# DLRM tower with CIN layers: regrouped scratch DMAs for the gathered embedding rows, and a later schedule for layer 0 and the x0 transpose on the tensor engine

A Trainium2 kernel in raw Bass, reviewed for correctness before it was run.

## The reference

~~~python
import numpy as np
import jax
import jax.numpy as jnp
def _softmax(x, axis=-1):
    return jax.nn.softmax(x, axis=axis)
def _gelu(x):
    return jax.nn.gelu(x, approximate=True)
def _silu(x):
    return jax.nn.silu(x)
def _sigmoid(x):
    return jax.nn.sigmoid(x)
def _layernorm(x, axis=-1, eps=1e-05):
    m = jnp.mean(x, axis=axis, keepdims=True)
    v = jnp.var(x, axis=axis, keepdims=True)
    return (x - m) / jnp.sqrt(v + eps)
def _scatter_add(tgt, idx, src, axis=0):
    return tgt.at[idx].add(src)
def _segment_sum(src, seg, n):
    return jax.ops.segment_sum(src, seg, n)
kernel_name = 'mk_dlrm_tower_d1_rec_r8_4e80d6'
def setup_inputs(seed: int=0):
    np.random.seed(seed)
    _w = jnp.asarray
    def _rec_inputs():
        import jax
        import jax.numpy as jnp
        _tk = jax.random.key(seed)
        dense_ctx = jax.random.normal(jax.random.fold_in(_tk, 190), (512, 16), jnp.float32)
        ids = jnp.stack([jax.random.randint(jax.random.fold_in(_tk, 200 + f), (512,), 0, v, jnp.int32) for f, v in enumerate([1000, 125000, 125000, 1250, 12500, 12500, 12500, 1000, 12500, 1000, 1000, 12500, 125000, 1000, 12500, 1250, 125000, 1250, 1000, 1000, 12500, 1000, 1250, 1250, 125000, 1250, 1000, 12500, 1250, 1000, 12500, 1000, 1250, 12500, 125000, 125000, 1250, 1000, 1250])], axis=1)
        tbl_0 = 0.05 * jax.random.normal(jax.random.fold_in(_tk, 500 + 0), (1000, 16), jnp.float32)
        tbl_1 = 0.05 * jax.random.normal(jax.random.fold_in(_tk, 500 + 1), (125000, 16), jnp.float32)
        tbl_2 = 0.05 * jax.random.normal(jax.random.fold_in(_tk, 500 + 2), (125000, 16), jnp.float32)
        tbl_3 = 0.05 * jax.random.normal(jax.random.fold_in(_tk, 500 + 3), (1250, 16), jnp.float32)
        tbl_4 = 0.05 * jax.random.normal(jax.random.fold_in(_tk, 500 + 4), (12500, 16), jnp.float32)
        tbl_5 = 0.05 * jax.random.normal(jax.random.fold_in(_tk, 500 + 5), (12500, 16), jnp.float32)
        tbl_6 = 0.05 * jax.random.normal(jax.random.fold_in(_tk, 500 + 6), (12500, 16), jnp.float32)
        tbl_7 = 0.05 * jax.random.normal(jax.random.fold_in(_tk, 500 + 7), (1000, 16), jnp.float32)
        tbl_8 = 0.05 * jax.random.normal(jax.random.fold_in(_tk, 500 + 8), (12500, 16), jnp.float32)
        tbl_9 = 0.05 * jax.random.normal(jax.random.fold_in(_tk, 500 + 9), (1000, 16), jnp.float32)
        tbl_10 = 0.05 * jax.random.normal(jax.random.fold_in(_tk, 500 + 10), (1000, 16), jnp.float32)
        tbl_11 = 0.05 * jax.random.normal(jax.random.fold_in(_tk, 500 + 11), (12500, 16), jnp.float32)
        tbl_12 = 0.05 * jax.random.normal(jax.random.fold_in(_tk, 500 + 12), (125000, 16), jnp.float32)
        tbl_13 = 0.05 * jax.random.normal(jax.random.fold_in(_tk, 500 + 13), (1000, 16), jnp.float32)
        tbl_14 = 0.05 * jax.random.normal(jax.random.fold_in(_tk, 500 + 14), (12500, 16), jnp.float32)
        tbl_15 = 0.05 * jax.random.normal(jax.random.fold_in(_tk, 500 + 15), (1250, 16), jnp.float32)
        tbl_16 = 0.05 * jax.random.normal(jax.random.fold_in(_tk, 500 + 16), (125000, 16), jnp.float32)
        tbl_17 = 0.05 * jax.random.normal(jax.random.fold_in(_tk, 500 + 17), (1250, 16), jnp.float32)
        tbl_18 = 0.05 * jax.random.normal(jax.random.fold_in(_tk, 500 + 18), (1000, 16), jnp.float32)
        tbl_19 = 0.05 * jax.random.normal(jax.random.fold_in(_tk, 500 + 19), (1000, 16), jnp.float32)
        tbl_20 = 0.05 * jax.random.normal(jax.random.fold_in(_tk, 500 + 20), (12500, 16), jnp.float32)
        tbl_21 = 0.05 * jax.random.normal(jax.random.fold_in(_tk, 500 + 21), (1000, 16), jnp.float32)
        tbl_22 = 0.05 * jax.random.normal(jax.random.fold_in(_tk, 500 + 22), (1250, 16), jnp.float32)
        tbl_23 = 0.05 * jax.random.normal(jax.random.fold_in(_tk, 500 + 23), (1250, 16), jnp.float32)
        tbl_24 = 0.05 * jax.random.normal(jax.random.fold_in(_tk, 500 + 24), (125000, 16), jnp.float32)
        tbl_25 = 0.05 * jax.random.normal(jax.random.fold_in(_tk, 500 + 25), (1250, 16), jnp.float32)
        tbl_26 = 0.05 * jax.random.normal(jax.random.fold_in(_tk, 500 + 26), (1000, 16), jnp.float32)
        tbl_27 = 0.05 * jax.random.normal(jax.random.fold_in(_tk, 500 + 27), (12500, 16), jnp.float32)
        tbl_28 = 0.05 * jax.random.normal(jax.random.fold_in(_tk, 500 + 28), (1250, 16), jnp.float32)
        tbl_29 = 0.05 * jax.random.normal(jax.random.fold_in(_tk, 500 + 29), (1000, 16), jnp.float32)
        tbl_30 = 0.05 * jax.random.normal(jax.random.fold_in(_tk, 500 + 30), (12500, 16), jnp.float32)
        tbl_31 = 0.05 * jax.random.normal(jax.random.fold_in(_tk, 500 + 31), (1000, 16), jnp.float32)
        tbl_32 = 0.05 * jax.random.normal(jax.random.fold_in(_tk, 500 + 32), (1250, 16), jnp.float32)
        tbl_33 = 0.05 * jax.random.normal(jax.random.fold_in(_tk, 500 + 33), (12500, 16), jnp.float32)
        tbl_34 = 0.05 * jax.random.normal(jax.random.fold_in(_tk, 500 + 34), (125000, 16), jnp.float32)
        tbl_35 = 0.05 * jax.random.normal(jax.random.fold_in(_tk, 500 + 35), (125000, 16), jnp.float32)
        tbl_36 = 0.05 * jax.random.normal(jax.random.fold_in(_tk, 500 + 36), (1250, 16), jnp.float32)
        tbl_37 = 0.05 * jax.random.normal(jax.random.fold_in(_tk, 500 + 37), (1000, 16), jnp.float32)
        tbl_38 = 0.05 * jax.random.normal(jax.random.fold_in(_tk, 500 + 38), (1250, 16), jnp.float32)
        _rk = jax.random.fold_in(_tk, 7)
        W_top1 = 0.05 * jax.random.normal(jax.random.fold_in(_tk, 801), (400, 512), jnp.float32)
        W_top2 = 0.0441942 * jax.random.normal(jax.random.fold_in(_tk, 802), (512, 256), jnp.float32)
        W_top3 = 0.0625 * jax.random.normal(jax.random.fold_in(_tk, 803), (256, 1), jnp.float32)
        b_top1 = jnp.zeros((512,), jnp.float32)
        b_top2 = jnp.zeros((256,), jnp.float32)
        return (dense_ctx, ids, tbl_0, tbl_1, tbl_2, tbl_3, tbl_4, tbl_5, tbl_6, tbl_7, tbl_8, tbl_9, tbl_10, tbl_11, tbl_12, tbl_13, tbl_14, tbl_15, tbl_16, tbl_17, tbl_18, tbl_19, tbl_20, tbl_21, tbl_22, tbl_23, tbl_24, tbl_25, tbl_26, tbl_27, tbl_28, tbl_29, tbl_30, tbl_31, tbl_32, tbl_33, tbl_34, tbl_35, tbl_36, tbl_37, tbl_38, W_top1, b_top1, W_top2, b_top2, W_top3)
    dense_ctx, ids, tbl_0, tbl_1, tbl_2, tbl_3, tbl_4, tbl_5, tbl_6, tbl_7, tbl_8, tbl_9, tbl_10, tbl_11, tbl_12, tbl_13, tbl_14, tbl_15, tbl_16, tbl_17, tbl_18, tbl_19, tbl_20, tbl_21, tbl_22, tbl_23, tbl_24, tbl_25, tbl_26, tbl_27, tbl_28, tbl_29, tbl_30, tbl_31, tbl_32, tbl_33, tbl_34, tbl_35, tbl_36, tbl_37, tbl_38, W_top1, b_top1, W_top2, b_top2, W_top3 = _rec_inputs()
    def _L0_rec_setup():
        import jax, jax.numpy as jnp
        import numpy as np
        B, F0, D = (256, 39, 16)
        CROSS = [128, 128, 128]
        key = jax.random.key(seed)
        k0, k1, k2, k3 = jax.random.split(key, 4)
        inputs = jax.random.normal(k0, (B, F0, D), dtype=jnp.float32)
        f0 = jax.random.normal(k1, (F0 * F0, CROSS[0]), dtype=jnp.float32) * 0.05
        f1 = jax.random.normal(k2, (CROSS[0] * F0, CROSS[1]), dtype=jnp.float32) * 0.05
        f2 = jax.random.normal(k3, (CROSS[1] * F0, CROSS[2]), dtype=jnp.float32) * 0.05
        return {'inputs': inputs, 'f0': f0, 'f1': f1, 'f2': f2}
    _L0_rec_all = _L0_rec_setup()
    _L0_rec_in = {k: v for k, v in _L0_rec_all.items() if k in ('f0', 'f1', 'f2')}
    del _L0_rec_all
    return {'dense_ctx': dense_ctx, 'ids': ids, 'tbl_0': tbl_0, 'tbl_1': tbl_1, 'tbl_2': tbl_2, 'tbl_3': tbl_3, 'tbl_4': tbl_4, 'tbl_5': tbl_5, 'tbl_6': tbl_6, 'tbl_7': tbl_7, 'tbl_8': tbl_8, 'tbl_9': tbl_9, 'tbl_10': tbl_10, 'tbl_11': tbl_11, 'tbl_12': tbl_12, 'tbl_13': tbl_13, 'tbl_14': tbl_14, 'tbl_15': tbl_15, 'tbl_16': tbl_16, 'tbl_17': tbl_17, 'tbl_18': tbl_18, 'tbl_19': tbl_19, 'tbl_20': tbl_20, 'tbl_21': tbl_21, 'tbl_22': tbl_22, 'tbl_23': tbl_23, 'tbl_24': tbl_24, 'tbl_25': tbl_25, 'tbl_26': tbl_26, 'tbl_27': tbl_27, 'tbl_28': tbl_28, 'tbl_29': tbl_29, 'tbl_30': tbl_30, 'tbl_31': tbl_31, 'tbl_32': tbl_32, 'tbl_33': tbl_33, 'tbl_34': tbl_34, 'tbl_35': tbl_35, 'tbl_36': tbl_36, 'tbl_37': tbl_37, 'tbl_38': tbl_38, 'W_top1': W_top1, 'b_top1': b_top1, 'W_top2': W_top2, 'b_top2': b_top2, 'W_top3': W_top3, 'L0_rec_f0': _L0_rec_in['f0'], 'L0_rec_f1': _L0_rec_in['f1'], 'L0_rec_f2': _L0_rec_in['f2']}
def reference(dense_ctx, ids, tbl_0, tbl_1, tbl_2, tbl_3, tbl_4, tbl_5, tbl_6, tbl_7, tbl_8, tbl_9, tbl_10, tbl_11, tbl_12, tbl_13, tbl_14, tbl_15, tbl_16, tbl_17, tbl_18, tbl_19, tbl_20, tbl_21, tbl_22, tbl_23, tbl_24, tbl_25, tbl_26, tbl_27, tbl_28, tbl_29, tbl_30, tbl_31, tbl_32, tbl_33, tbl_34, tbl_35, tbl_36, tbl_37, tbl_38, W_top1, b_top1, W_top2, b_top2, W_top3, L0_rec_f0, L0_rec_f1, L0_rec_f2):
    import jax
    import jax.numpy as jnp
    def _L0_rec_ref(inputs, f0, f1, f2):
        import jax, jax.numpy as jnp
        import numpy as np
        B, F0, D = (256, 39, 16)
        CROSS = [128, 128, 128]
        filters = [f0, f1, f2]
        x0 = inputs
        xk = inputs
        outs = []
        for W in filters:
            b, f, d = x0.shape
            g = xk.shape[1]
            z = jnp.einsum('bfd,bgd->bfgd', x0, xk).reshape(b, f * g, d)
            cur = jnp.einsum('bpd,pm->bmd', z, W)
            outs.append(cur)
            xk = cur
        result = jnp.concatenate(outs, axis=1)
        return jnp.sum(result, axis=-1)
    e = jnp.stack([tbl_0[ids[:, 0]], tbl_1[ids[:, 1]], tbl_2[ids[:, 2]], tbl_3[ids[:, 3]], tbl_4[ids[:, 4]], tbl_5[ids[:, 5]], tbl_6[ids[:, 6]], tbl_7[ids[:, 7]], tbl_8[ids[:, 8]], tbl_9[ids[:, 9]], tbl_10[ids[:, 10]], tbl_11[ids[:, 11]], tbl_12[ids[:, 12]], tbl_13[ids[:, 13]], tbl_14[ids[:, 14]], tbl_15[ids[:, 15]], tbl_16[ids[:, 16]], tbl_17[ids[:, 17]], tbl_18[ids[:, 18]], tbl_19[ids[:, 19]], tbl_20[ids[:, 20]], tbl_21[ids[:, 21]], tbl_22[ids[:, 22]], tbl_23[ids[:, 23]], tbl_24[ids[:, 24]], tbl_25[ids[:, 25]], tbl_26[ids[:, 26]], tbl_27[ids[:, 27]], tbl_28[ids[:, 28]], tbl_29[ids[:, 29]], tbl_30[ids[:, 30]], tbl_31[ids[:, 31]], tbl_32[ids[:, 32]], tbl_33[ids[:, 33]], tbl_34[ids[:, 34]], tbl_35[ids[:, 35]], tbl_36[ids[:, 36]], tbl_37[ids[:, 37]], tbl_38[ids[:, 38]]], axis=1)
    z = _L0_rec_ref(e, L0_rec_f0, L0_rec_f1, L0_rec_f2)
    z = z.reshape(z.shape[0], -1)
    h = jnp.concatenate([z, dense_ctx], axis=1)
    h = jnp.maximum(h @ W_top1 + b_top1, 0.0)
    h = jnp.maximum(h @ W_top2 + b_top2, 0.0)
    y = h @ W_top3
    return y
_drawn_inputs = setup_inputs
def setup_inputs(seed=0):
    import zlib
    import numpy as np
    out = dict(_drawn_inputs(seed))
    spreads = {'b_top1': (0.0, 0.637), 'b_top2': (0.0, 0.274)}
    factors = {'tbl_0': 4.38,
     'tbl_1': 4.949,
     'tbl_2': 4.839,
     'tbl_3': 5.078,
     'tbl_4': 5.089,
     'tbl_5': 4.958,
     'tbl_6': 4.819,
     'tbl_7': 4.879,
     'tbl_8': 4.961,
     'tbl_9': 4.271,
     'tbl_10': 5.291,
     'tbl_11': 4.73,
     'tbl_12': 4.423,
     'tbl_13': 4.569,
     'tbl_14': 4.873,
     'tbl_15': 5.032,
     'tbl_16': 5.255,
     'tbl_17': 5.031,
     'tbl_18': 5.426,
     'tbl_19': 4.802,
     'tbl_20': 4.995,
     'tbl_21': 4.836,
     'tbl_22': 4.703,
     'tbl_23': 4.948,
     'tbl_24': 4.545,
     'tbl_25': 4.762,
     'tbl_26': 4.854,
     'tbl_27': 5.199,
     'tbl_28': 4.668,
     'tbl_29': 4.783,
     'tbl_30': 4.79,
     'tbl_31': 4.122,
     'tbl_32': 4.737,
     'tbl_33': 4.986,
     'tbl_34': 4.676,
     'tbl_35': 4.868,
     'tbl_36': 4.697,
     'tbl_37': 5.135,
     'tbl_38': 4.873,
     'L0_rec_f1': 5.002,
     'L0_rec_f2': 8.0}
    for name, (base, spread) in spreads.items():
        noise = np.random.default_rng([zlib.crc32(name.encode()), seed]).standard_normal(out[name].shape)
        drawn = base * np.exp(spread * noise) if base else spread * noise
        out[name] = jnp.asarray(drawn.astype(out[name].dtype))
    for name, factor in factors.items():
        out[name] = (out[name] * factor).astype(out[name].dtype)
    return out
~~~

◆ ◆ ◆ ◆

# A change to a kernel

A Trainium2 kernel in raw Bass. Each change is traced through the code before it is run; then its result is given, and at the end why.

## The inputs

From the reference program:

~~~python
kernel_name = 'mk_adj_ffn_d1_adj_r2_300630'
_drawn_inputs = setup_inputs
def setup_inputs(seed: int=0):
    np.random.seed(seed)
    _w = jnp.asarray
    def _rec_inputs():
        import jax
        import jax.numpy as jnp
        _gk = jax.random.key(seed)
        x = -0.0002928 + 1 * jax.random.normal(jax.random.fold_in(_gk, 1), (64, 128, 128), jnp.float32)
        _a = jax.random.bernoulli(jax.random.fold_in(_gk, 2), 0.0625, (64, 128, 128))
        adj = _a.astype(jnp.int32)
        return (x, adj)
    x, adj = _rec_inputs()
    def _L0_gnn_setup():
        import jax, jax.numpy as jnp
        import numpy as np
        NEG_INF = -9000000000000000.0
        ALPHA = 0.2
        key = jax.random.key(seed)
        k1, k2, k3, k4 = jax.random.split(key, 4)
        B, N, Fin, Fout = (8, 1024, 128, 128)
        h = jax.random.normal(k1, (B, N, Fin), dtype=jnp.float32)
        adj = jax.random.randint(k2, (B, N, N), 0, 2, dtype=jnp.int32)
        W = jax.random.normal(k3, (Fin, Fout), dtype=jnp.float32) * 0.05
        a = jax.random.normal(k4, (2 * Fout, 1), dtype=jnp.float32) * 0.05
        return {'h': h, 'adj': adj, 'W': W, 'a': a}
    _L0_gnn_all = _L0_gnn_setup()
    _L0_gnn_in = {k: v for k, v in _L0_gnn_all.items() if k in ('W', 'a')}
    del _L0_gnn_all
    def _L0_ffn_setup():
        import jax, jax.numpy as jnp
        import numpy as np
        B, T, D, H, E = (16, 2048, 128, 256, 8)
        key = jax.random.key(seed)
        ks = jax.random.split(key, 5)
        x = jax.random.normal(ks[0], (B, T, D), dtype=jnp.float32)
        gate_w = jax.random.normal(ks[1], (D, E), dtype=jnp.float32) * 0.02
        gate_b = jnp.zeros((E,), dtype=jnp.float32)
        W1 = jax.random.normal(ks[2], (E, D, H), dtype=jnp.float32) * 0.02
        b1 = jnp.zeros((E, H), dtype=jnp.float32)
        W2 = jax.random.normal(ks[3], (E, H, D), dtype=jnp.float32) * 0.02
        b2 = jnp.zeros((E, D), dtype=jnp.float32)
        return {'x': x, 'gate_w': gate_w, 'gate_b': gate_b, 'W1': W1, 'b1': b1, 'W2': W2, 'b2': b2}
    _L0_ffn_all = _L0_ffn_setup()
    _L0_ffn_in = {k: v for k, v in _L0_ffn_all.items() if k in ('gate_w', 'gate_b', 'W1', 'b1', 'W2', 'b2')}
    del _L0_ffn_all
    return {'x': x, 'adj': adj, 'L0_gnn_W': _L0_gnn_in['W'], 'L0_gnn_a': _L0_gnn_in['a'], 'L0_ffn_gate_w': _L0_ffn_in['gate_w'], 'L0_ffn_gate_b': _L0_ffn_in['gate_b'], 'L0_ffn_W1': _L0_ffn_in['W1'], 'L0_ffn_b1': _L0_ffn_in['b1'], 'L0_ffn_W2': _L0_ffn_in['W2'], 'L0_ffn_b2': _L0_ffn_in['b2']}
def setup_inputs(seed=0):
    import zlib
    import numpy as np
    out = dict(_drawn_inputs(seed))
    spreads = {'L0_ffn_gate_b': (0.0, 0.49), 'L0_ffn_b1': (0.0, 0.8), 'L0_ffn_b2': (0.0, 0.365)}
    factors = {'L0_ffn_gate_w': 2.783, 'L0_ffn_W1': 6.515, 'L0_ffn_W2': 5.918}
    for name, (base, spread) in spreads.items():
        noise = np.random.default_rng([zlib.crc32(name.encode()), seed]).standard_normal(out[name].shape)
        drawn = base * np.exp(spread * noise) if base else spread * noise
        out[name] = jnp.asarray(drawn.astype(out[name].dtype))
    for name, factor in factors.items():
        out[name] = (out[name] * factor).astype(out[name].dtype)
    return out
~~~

◆ ◆ ◆ ◆

The task> In the listing above, locate the line with "# DLRM tower" and the line with "tbl_0 = 0.05", then extract exactly those lines and every line between them, and nothing more.

Solution below>
# DLRM tower with CIN layers: regrouped scratch DMAs for the gathered embedding rows, and a later schedule for layer 0 and the x0 transpose on the tensor engine

A Trainium2 kernel in raw Bass, reviewed for correctness before it was run.

## The reference

~~~python
import numpy as np
import jax
import jax.numpy as jnp
def _softmax(x, axis=-1):
    return jax.nn.softmax(x, axis=axis)
def _gelu(x):
    return jax.nn.gelu(x, approximate=True)
def _silu(x):
    return jax.nn.silu(x)
def _sigmoid(x):
    return jax.nn.sigmoid(x)
def _layernorm(x, axis=-1, eps=1e-05):
    m = jnp.mean(x, axis=axis, keepdims=True)
    v = jnp.var(x, axis=axis, keepdims=True)
    return (x - m) / jnp.sqrt(v + eps)
def _scatter_add(tgt, idx, src, axis=0):
    return tgt.at[idx].add(src)
def _segment_sum(src, seg, n):
    return jax.ops.segment_sum(src, seg, n)
kernel_name = 'mk_dlrm_tower_d1_rec_r8_4e80d6'
def setup_inputs(seed: int=0):
    np.random.seed(seed)
    _w = jnp.asarray
    def _rec_inputs():
        import jax
        import jax.numpy as jnp
        _tk = jax.random.key(seed)
        dense_ctx = jax.random.normal(jax.random.fold_in(_tk, 190), (512, 16), jnp.float32)
        ids = jnp.stack([jax.random.randint(jax.random.fold_in(_tk, 200 + f), (512,), 0, v, jnp.int32) for f, v in enumerate([1000, 125000, 125000, 1250, 12500, 12500, 12500, 1000, 12500, 1000, 1000, 12500, 125000, 1000, 12500, 1250, 125000, 1250, 1000, 1000, 12500, 1000, 1250, 1250, 125000, 1250, 1000, 12500, 1250, 1000, 12500, 1000, 1250, 12500, 125000, 125000, 1250, 1000, 1250])], axis=1)
        tbl_0 = 0.05 * jax.random.normal(jax.random.fold_in(_tk, 500 + 0), (1000, 16), jnp.float32)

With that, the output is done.